Still, a group of 140 mostly North Texas cities served by Oncor, EFH’s transmission and distribution arm, say they’re concerned about the filing. Though they say it’s too early to know the exact impact of the move, they aren’t dismissing the potential for problems.
“No one should expect the lights to go out, but that doesn’t preclude the EFH bankruptcy from impacting Texans in other ways,” said Geoffrey Gay, general counsel for the Steering Committee of Cities Served by Oncor, in a statement.
Biedrzycki said if TXU raised rates as part of its bankruptcy, consumers could change providers. But, she added, many consumers don’t pay close enough attention to their bills to notice such changes.
So far, the company has emphasized that it doesn’t expect the bankruptcy to affect retail customers.
In a statement, Energy Future Holdings said it fully expects that normal day-to-day operations will continue during the Chapter 11 bankruptcy reorganization process, including “honoring all retail customers agreements and actively competing in the marketplace.”

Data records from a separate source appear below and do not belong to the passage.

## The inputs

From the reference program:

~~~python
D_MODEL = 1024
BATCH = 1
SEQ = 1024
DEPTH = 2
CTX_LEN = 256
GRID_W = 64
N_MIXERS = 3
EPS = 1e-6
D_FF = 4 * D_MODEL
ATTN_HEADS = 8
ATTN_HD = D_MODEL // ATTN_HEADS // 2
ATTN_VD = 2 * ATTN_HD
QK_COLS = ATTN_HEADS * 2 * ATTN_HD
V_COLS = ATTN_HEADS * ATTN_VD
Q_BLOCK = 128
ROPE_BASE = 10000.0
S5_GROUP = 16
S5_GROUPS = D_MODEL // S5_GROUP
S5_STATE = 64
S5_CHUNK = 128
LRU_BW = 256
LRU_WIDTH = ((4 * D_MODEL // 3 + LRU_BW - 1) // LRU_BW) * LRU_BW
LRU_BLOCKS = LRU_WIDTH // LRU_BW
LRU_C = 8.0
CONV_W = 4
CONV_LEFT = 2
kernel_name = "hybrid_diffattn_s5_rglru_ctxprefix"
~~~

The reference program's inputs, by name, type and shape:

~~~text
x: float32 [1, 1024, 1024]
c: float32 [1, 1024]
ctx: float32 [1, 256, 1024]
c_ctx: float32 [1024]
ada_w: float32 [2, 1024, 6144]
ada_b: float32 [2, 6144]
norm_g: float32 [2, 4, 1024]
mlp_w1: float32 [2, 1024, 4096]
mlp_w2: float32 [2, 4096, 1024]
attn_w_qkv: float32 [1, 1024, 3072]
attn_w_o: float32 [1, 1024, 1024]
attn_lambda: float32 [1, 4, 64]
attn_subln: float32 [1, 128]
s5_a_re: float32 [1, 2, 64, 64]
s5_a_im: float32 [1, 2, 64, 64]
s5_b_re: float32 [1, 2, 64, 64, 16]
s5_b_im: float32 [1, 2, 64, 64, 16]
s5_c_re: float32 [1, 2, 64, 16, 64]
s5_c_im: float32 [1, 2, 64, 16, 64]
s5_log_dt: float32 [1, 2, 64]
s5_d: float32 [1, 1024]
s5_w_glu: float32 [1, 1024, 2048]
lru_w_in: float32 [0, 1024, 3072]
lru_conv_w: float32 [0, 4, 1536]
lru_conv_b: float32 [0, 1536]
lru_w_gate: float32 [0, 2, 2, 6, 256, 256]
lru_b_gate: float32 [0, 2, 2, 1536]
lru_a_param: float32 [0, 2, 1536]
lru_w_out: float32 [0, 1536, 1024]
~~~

A spokesman for the company said the company will continue to operating as usual and said TXU does not offer variable-rate agreements to customers. When customers’ agreements expire, they are enrolled in new contracts and notified of the rate.
The Texas Office of Public Utility Counsel is charged with representing the interests of residential and small-business utility customers. As the bankruptcy filing proceeds, it will be represented by the attorney general’s office.
“We don’t know a lot today,” said Michele Gregg, a spokeswoman for the Public Utility Counsel. “Really, all we know is what’s been represented (by Energy Future Holdings) as of now.”
Gregg said the federal court could have broad discretion to address the company’s retail business and a host of other issues that could affect consumers.